Lady Iva Bowman. The image of that stunning beauty was fixed in the nation's memory. Her marriage to Bowman had been little short of a media coronation.
"Their theory is Bowman and Lady Iva, along with the hunt staff and some eighty followers and club members, were in the middle of one of their smaller commercial runs when Miles was found dead along the route. Lady Iva inherits and I gather from DCI Stokes she had just learned that her husband was bonking the company's lead second horseman, one Sabrina Depp."
"Motive and opportunity,” I commented.
"They're up the wrong branch, Jaggers."
"You disagree, sir?"
"I knew Lady Iva years ago. For all her beauty, she is old school, very refined. I can't see her getting down into the muck and beating a grown man to death with what appears to have been a horseshoe, regardless of the provocation. In fact, I rather suspect Miles Bowman's horse."
"An amdroid?"
"Yes. The horse isn't running on a human imprint, though. It appears a year ago a favorite jumper of Bowman's was near death from an injury and Bowman spent a not inconsiderable fortune to have the mount's engrams copied and imprinted on an equestrian meat suit drawn from the mount's own DNA."
"That which Miles rides shall never die,” I dogmatized.
"Quite. I suspect Bowman's nag determined one lifetime under Miles Bowman's arse was sufficient."
"In which case, Superintendent, it wouldn't be a murder."
"All of which I imagine Lady Iva would very much like to have established as quickly as is feasible—oh. Swing by Heavitree Tower before you leave for Dartmoor. You have a new partner: DS Guy Shad."
"You're having a laugh, right, Superintendent?
"Not really."
"Guy Shad? Sounds like someone copied the name off an old action vid poster."
"That is his name, Jaggers. Shad is an American."
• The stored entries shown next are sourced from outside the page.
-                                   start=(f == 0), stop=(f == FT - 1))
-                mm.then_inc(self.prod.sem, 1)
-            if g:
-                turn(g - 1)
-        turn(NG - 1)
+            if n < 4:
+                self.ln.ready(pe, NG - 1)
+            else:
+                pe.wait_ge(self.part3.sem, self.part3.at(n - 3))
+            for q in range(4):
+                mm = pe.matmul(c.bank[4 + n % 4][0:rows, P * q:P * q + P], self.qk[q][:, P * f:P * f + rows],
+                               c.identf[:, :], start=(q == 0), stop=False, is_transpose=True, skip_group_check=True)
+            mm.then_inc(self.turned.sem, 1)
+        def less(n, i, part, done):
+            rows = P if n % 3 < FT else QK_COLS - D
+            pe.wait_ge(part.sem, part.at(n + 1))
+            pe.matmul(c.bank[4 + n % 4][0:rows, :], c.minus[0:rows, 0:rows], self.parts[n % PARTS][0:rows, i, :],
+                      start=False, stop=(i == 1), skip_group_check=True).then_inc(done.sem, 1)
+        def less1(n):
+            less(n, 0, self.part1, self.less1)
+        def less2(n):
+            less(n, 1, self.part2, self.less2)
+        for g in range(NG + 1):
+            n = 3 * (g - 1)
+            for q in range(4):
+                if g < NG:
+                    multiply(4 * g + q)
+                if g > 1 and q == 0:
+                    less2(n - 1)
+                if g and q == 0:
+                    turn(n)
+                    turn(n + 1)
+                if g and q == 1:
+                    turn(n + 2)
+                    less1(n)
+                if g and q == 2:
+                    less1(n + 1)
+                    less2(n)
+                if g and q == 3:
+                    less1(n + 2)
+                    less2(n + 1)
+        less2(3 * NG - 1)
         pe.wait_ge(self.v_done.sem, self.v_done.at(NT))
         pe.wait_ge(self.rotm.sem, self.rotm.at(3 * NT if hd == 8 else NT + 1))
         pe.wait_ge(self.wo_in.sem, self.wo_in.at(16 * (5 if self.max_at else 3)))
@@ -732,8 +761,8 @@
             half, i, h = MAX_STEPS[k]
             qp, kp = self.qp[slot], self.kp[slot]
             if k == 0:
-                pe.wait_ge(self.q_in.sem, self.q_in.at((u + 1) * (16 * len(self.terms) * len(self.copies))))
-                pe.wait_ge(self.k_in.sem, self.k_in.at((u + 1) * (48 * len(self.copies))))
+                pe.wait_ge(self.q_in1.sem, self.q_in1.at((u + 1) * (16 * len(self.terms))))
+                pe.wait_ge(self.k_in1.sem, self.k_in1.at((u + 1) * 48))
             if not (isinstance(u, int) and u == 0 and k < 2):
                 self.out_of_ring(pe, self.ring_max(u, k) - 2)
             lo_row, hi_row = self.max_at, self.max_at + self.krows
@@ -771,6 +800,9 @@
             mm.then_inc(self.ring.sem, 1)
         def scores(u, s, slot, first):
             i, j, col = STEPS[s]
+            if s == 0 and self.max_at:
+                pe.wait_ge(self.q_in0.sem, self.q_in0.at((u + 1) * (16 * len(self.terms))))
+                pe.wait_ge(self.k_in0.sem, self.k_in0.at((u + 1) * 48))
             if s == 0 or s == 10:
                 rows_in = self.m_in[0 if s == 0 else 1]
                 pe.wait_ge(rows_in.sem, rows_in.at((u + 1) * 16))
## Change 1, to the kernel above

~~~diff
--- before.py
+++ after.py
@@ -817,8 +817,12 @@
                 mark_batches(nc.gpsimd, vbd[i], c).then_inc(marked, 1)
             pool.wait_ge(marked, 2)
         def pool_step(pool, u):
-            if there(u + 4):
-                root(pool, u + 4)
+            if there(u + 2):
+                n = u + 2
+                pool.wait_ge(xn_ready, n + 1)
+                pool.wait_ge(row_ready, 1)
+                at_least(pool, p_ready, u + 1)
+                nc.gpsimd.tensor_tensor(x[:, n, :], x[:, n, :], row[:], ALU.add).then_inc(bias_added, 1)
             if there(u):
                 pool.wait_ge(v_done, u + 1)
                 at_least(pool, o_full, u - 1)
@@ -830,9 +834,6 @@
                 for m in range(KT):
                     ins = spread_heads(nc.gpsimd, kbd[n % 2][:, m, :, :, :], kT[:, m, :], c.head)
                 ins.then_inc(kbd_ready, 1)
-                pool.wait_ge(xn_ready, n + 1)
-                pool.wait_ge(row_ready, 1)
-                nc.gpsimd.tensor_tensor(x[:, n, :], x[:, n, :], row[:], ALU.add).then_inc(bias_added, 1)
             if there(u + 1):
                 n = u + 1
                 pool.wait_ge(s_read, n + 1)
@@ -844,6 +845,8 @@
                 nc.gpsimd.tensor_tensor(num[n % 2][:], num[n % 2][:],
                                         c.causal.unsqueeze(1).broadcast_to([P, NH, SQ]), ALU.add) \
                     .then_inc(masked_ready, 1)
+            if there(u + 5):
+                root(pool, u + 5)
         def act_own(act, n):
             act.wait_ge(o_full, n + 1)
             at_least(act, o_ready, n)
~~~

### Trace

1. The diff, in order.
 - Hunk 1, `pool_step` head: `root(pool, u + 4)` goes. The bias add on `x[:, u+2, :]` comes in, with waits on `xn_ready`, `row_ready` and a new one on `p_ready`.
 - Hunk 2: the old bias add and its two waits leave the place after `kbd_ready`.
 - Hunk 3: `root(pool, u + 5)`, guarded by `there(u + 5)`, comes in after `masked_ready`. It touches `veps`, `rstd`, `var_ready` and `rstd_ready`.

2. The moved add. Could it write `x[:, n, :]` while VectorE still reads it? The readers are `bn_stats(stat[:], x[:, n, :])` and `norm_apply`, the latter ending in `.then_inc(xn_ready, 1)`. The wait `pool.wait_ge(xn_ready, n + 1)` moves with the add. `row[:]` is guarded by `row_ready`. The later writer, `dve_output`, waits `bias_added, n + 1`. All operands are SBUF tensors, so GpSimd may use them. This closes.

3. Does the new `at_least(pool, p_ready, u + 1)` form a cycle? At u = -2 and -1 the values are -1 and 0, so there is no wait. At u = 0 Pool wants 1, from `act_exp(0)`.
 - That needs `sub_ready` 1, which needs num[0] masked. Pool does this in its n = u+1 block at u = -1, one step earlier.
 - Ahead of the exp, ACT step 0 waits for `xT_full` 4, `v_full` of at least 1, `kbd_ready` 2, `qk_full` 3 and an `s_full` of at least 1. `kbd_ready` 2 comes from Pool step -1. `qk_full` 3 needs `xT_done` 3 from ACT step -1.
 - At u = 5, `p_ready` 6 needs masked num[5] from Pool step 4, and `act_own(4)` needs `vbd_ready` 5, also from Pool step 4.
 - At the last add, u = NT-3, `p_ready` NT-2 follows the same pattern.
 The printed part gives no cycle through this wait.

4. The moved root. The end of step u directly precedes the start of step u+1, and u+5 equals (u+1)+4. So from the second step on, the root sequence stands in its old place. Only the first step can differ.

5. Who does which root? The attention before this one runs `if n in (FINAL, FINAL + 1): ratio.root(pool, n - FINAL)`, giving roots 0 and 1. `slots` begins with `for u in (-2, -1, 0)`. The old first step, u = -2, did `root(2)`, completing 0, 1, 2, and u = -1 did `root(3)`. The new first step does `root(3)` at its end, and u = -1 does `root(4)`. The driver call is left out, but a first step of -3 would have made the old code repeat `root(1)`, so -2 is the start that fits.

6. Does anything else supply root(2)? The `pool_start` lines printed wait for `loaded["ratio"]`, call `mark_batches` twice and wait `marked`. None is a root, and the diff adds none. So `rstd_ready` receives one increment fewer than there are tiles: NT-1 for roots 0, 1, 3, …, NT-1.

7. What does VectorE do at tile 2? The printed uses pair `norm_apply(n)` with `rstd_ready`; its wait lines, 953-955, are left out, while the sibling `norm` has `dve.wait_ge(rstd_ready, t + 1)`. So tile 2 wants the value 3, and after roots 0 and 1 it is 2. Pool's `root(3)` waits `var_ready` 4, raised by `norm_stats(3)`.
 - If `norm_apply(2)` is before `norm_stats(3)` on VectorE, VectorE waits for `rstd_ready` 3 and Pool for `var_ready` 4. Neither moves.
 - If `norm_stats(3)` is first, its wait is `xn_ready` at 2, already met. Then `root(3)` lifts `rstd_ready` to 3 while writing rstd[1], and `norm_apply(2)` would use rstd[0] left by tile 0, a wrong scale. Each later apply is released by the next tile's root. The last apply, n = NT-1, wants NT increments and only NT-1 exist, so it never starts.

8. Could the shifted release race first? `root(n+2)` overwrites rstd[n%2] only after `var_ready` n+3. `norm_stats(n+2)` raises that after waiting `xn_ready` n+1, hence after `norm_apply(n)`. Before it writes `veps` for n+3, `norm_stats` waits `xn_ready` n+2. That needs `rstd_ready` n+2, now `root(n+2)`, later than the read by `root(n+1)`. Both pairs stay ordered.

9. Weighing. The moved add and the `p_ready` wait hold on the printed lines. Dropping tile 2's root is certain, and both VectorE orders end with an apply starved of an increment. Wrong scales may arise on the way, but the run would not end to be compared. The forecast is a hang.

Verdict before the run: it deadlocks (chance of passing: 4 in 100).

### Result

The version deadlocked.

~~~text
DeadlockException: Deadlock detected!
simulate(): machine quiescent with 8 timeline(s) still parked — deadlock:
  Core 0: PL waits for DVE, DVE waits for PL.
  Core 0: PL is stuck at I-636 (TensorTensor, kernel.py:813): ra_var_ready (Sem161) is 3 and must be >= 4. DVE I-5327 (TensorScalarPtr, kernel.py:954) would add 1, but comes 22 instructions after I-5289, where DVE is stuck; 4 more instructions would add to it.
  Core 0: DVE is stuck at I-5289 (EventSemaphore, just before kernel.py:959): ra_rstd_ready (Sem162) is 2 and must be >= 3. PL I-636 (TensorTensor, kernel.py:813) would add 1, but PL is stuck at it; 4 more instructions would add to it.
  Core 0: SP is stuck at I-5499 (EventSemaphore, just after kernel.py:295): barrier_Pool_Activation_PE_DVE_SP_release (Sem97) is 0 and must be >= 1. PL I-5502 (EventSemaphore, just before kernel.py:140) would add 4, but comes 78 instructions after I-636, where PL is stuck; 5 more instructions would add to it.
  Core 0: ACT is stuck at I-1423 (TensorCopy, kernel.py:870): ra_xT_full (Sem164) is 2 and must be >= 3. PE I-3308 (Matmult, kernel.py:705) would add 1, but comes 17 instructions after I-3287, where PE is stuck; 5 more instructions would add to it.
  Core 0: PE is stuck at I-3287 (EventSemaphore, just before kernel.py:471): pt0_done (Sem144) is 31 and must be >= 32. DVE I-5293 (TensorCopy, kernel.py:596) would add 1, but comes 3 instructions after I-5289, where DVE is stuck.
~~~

"Of course he is. Now, we agreed—"
"This isn't a negotiation, DI Jaggers. Shad has been assigned to this enquiry because of his prior association with two of the principals, as well as his familiarity with the artificial being end of the law enforcement spectrum. He'll be waiting at the skydock." That warning edge crept back into the superintendent's voice: "Grasp the nettle, Jaggers. It's up to you to make this work."
"Yes, Superintendent."
A significant pause and then the superintendent decided to lighten the mood. "Jaggers: Knock, knock."
"Ringing off, Superintendent. There appears to be someone at the door."
I quickly hung up the handset as I muttered, “Brilliant,” to no one in particular. After the dreadful experience I had partnered up with the ever-effervescent Ralph Parker, I thought Matheson and I had agreed I always work solo.
Guy Shad. American. He'll want to eat at Wendy McDonald's Kentucky Burger Hut and call me Bud, I mused. I certainly hoped Parker's meat suit was one of a kind. I'd go into retirement before I was made to work with another Parker.